In this second volume of Pirx stories, our hero is the same and not the same. Where in the first volume we met him as a bumbling pilot learning the ropes and discovering solutions by bucking conventions and not accepting what he was told, here he's a seasoned and established pilot, much calmer than before, with none of the awkwardness of his earlier self. It feels like a whole different character at times and the stories have changed slightly, to more cerebral mysteries that don't have easy answers, like if Isaac Asimov had started to get really cryptic. All of these tend to revolve around robots or technology. In two of them, Pirx and company go hunting for a robot, and while the stories themselves are slight, there's a haunting atmosphere to it, as Pirx discovers that just because you program something doesn't mean you understand it.
The other two are puzzles, with one showing Pirx under review for a run gone poorly . . . in that he's faced with the fact that one of his crew is a robot and may be trying to sabotage things. The other has him investigating a crash (and the slow motion destruction of the ship while the ground crew watches helplessly is both more dramatic and eerie than any Star Wars special effect) . . . these tales mostly revolve around talk as he debates ideas with different characters before either the solution presents itself or we discover what Pirx knew all along.

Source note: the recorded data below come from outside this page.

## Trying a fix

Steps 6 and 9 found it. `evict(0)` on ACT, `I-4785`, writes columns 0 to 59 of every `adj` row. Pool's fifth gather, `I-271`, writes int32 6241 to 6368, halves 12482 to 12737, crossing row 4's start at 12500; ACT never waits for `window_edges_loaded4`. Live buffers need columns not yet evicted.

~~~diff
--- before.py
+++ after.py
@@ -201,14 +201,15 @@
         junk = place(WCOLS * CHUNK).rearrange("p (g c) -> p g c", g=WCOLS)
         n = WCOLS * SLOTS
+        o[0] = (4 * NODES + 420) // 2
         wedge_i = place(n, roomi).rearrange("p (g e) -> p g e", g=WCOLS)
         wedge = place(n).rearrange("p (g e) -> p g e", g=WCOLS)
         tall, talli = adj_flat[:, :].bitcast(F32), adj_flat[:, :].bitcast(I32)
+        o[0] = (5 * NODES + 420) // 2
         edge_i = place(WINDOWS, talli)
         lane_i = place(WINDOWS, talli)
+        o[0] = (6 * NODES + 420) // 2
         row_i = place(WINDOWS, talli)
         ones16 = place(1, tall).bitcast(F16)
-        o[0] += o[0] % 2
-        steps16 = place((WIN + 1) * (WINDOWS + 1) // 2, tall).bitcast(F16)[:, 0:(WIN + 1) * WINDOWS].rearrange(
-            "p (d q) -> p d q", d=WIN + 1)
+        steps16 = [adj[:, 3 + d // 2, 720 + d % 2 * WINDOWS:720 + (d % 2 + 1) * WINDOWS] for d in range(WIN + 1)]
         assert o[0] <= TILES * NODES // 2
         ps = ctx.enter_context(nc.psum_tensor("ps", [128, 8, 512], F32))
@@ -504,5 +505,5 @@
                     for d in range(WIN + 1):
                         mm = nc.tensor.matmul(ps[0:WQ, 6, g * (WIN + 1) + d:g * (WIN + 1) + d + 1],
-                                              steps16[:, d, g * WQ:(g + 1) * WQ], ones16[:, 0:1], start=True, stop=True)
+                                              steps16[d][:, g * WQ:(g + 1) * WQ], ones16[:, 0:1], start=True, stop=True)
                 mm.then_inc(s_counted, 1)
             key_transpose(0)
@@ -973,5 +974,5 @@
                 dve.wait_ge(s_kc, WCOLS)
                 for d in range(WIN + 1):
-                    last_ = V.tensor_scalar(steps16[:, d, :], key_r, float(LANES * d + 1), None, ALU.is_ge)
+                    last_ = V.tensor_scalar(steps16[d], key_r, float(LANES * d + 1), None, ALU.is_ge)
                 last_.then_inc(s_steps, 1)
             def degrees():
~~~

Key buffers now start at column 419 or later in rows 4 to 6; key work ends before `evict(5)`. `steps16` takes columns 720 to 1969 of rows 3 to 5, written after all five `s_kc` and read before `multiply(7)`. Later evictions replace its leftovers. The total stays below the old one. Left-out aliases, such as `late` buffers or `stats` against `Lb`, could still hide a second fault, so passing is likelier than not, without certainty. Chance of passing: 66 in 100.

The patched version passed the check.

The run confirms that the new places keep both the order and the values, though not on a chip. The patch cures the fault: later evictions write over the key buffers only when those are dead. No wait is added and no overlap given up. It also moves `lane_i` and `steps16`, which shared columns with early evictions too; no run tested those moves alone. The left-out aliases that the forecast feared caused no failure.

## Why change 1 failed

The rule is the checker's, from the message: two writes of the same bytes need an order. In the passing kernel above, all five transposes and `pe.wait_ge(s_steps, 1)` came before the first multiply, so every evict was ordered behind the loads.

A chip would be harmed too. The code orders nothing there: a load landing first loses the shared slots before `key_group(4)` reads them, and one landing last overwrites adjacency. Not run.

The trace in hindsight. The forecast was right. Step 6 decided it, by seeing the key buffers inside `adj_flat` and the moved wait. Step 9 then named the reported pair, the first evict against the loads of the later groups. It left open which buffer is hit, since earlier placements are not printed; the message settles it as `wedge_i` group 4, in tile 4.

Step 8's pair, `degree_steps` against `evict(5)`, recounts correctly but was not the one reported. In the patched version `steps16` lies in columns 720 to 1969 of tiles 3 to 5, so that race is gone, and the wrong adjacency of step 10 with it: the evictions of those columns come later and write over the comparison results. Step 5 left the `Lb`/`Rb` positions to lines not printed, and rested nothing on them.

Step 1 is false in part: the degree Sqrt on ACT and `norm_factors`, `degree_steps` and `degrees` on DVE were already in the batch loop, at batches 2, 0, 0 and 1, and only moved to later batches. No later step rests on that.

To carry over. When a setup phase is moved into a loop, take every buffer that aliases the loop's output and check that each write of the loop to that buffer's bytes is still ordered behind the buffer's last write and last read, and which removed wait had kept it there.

This is not exciting, action packed SF, but it is thought provoking and worth it just for the feel alone, of a future feel of grit and errors and dust and failure and people who are just cashing a paycheck so they can get to the weekend. Perhaps a bit flatter than the first volume (nothing really comes close to the robot banging out the Morse code last words of a crew) but still worth a read if you're a Lem fan or want to discover how realistic science-fiction isn't necessarily an oxymoron.